*WHAT IS NEEDED:* An exact reproduction of every record is required.

········

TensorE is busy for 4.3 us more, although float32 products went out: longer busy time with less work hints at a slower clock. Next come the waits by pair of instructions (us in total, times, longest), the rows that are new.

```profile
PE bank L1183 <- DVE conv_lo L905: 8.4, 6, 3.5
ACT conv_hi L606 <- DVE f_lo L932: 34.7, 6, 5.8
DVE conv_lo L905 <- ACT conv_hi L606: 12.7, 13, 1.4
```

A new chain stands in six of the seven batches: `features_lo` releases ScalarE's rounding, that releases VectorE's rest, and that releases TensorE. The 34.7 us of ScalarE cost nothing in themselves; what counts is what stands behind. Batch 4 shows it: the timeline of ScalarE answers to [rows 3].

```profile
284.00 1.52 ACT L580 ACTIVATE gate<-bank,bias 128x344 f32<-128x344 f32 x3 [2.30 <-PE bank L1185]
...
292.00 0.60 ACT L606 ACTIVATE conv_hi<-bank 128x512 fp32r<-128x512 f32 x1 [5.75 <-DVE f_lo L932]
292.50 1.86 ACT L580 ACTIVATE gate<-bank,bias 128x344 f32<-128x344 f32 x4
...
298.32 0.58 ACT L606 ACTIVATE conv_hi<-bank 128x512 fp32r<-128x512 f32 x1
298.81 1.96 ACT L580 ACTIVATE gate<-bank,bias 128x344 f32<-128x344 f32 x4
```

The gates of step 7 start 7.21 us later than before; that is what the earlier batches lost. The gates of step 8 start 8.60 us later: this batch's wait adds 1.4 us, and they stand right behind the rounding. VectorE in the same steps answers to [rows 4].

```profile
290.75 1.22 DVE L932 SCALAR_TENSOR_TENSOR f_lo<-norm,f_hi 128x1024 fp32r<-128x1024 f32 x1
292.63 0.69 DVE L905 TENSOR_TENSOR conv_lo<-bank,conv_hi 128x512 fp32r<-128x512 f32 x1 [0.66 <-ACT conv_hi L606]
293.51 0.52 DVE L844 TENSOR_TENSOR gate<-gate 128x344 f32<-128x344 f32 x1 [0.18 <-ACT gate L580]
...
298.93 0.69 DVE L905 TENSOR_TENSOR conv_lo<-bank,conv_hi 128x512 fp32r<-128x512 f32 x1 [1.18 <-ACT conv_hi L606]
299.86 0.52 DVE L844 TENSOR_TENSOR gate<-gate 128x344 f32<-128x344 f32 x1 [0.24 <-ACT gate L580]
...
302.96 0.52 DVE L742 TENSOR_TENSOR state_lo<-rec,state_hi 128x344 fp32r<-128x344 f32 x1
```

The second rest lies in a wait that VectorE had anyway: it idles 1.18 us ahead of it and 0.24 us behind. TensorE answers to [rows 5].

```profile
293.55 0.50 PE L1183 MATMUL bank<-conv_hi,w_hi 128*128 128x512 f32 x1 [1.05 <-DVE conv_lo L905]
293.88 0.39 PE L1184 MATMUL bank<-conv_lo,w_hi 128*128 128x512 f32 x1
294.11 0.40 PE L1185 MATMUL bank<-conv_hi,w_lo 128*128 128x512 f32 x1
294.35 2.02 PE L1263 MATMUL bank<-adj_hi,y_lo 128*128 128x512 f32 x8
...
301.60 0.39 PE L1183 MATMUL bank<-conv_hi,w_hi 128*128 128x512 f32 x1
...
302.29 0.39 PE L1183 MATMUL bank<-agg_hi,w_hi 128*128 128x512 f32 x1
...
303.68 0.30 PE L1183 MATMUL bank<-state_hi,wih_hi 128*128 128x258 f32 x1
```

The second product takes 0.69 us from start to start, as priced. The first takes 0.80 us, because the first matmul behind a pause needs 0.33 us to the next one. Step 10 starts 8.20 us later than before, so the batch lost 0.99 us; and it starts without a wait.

········

*TASK OUTPUT:*
TensorE is busy for 4.3 us more, although float32 products went out: longer busy time with less work hints at a slower clock. Next come the waits by pair of instructions (us in total, times, longest), the rows that are new.

```profile
PE bank L1183 <- DVE conv_lo L905: 8.4, 6, 3.5
ACT conv_hi L606 <- DVE f_lo L932: 34.7, 6, 5.8
DVE conv_lo L905 <- ACT conv_hi L606: 12.7, 13, 1.4
```

A new chain stands in six of the seven batches: `features_lo` releases ScalarE's rounding, that releases VectorE's rest, and that releases TensorE. The 34.7 us of ScalarE cost nothing in themselves; what counts is what stands behind. Batch 4 shows it: the timeline of ScalarE answers to [rows 3].

```profile
284.00 1.52 ACT L580 ACTIVATE gate<-bank,bias 128x344 f32<-128x344 f32 x3 [2.30 <-PE bank L1185]
...
292.00 0.60 ACT L606 ACTIVATE conv_hi<-bank 128x512 fp32r<-128x512 f32 x1 [5.75 <-DVE f_lo L932]
292.50 1.86 ACT L580 ACTIVATE gate<-bank,bias 128x344 f32<-128x344 f32 x4
...
298.32 0.58 ACT L606 ACTIVATE conv_hi<-bank 128x512 fp32r<-128x512 f32 x1
298.81 1.96 ACT L580 ACTIVATE gate<-bank,bias 128x344 f32<-128x344 f32 x4
```

The gates of step 7 start 7.21 us later than before; that is what the earlier batches lost. The gates of step 8 start 8.60 us later: this batch's wait adds 1.4 us, and they stand right behind the rounding. VectorE in the same steps answers to [rows 4].

```profile
290.75 1.22 DVE L932 SCALAR_TENSOR_TENSOR f_lo<-norm,f_hi 128x1024 fp32r<-128x1024 f32 x1
292.63 0.69 DVE L905 TENSOR_TENSOR conv_lo<-bank,conv_hi 128x512 fp32r<-128x512 f32 x1 [0.66 <-ACT conv_hi L606]
293.51 0.52 DVE L844 TENSOR_TENSOR gate<-gate 128x344 f32<-128x344 f32 x1 [0.18 <-ACT gate L580]
...
298.93 0.69 DVE L905 TENSOR_TENSOR conv_lo<-bank,conv_hi 128x512 fp32r<-128x512 f32 x1 [1.18 <-ACT conv_hi L606]
299.86 0.52 DVE L844 TENSOR_TENSOR gate<-gate 128x344 f32<-128x344 f32 x1 [0.24 <-ACT gate L580]
...
302.96 0.52 DVE L742 TENSOR_TENSOR state_lo<-rec,state_hi 128x344 fp32r<-128x344 f32 x1
```

The second rest lies in a wait that VectorE had anyway: it idles 1.18 us ahead of it and 0.24 us behind. TensorE answers to [rows 5].

```profile
293.55 0.50 PE L1183 MATMUL bank<-conv_hi,w_hi 128*128 128x512 f32 x1 [1.05 <-DVE conv_lo L905]
293.88 0.39 PE L1184 MATMUL bank<-conv_lo,w_hi 128*128 128x512 f32 x1
294.11 0.40 PE L1185 MATMUL bank<-conv_hi,w_lo 128*128 128x512 f32 x1
294.35 2.02 PE L1263 MATMUL bank<-adj_hi,y_lo 128*128 128x512 f32 x8
...
301.60 0.39 PE L1183 MATMUL bank<-conv_hi,w_hi 128*128 128x512 f32 x1
...
302.29 0.39 PE L1183 MATMUL bank<-agg_hi,w_hi 128*128 128x512 f32 x1
...
303.68 0.30 PE L1183 MATMUL bank<-state_hi,wih_hi 128*128 128x258 f32 x1
```

The second product takes 0.69 us from start to start, as priced. The first takes 0.80 us, because the first matmul behind a pause needs 0.33 us to the next one. Step 10 starts 8.20 us later than before, so the batch lost 0.99 us; and it starts without a wait.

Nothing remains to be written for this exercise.